At this point, we decided to replace the Intel X710 nic with the Broadcom BCM57840 nic with a similar feature set to see how/if the problem changed.

Round Five - Approx one month

Several failed firmware upgrades and violations of the laws of networking.

Round Six - Something goes right for a change

A technician swapped out the Intel Nics for Broadcom Nics. I redid another PXE install (luckily it is completely automated) and everything works as expected! No DHCP/DNS errors or any hint of strange behavior.

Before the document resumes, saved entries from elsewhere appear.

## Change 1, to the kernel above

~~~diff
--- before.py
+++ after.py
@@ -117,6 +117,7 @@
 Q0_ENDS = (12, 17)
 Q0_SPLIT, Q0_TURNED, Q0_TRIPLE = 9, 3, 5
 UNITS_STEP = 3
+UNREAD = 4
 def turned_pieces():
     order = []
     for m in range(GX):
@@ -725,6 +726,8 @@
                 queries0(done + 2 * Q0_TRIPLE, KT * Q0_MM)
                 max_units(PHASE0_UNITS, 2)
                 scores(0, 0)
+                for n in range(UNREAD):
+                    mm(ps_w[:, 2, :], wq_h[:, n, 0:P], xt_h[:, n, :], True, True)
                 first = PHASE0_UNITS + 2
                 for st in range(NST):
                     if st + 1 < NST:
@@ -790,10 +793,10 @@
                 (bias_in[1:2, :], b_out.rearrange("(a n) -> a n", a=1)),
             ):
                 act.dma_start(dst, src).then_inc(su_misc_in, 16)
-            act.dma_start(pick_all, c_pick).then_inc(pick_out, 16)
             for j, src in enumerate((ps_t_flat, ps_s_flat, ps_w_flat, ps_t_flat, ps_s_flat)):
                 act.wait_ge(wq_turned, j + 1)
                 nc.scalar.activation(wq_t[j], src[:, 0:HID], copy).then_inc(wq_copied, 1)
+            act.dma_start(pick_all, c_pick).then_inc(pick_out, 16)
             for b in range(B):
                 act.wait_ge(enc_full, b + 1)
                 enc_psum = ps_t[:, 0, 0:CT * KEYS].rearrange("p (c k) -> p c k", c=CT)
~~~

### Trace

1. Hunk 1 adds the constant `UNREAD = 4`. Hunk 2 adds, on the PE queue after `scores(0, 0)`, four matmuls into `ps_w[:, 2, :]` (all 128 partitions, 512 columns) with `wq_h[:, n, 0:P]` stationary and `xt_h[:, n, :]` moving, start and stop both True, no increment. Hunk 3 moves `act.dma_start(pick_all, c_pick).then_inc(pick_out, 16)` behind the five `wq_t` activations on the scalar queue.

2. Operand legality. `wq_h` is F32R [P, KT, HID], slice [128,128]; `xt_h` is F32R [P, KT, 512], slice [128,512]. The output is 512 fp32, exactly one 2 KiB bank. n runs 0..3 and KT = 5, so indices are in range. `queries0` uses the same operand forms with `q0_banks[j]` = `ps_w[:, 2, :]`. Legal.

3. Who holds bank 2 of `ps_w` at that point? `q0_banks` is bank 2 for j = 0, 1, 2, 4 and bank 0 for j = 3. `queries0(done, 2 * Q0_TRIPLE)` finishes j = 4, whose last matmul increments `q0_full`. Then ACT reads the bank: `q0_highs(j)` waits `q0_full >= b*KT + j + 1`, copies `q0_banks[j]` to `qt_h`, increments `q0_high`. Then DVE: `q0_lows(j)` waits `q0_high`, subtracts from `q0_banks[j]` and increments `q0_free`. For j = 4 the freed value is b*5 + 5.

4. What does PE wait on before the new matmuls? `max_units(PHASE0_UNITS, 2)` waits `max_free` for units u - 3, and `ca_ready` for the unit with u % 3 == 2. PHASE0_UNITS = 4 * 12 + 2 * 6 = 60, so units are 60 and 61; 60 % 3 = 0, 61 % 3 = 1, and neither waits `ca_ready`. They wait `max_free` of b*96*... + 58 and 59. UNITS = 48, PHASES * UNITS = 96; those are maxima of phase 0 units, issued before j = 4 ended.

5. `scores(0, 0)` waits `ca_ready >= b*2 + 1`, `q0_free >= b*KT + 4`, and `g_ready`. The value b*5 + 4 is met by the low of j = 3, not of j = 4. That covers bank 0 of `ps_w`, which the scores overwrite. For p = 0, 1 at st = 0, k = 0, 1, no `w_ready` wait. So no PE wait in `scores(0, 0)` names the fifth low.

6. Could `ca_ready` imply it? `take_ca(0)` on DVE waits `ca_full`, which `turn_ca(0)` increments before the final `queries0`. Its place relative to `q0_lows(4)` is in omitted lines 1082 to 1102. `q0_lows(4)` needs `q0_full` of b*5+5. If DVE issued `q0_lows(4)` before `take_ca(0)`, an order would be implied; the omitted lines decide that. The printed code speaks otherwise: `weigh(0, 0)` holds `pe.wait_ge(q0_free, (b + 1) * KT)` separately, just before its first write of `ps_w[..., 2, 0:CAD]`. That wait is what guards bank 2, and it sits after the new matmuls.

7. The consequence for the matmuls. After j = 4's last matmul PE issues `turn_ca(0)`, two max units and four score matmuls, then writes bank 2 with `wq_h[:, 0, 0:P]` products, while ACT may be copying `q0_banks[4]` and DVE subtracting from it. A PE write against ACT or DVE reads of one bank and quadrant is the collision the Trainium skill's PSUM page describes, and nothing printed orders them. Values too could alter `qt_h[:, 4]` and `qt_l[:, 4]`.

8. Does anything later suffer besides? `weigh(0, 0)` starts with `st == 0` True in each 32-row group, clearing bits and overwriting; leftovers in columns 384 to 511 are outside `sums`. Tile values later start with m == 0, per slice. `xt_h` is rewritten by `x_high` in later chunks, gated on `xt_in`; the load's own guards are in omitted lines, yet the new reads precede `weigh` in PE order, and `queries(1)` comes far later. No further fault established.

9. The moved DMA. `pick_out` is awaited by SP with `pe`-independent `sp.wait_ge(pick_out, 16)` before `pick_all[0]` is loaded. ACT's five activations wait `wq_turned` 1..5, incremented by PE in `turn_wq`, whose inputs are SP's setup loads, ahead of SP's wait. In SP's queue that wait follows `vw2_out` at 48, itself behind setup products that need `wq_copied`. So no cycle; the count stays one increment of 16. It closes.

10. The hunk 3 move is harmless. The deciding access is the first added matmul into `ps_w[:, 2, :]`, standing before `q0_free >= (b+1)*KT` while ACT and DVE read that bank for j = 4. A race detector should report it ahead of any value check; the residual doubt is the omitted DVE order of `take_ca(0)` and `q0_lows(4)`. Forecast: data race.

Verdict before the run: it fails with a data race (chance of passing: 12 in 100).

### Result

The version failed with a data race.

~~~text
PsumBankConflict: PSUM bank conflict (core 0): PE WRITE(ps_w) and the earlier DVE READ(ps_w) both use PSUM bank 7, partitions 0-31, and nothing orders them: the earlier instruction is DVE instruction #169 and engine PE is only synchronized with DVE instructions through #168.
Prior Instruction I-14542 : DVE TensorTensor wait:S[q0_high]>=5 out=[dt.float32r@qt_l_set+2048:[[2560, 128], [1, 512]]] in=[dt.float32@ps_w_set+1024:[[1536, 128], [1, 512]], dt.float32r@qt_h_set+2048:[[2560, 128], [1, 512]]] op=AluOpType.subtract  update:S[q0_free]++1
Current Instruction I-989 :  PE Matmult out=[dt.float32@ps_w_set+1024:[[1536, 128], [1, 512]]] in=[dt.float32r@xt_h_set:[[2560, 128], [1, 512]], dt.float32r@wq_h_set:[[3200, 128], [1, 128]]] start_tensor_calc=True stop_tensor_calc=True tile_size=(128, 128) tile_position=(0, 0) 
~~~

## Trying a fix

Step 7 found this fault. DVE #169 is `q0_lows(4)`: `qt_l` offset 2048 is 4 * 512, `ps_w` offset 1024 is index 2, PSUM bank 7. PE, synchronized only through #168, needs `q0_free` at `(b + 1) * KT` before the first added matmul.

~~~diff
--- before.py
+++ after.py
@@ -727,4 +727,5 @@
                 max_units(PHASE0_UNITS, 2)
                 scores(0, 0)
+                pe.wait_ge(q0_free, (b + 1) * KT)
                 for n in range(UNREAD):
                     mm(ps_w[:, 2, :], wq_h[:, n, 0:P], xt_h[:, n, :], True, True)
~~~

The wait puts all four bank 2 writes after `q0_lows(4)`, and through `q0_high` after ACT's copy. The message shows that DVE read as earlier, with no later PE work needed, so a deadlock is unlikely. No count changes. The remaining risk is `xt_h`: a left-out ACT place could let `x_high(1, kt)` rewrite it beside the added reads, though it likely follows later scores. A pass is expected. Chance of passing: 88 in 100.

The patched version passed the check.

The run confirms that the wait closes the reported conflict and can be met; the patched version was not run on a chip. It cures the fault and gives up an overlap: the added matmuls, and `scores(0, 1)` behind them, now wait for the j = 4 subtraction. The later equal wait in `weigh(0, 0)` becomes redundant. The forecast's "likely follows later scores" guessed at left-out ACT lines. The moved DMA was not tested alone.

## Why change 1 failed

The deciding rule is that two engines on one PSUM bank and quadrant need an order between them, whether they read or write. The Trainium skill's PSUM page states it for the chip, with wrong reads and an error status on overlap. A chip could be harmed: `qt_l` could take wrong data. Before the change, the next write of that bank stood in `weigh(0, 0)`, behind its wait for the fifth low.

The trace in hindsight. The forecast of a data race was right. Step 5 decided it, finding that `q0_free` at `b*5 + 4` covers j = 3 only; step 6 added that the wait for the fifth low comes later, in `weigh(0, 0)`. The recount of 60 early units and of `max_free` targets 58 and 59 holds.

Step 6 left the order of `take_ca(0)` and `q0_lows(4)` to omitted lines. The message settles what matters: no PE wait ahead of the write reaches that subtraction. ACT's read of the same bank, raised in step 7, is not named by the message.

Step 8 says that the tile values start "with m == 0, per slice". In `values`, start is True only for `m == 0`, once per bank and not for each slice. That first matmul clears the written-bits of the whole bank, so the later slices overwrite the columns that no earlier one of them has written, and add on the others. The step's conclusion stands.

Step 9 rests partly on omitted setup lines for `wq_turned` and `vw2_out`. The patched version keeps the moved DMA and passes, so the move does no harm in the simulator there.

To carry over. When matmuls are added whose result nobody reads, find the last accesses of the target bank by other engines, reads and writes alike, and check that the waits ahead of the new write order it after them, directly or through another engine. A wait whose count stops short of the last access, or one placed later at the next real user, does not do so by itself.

We finally had a solution and the remaining Intel X710 nics were swapped out over a few weeks.

Final setup:

TOR 105 access port, IOA VLAN 1 untagged default config, Linux host untagged.

Recap

1. Bug not reproducible by support
2. Intermittent dropping of UDP packets without connection to non Dell hardware
3. Enabling VLAN tagging on the host “solved” the problem
4. Incorrect hardware counters
5. Firmware upgrades make things worse
6. Debugging requires coordination of at least 3 teams
7. Root cause never determined
8. Everyone involved agreed it was one of the strangest problems they have ever debugged

Number of people involved

At Wind River: myself, IT and IT networking

At Dell: 2 tech support, 2 networking support, 1 Linux support, 2 managers

Total time consumed: approx 2-3 man months over 6 months of calendar time.

Conclusion

The reality is that Dell shipped us something broken. The open question is whether testing could have found this problem before the hardware shipped. Dell was unable to reproduce the problem internally and without knowing the root cause of the problem, I can only speculate.

Ideally I would like to know the cause of the problem, know that it was fixed and that no one else will have to suffer through this. But that would be the fairy tale ending and life doesn’t work that way. The case is considered closed and I will get back to all the tasks I had to put on hold for this.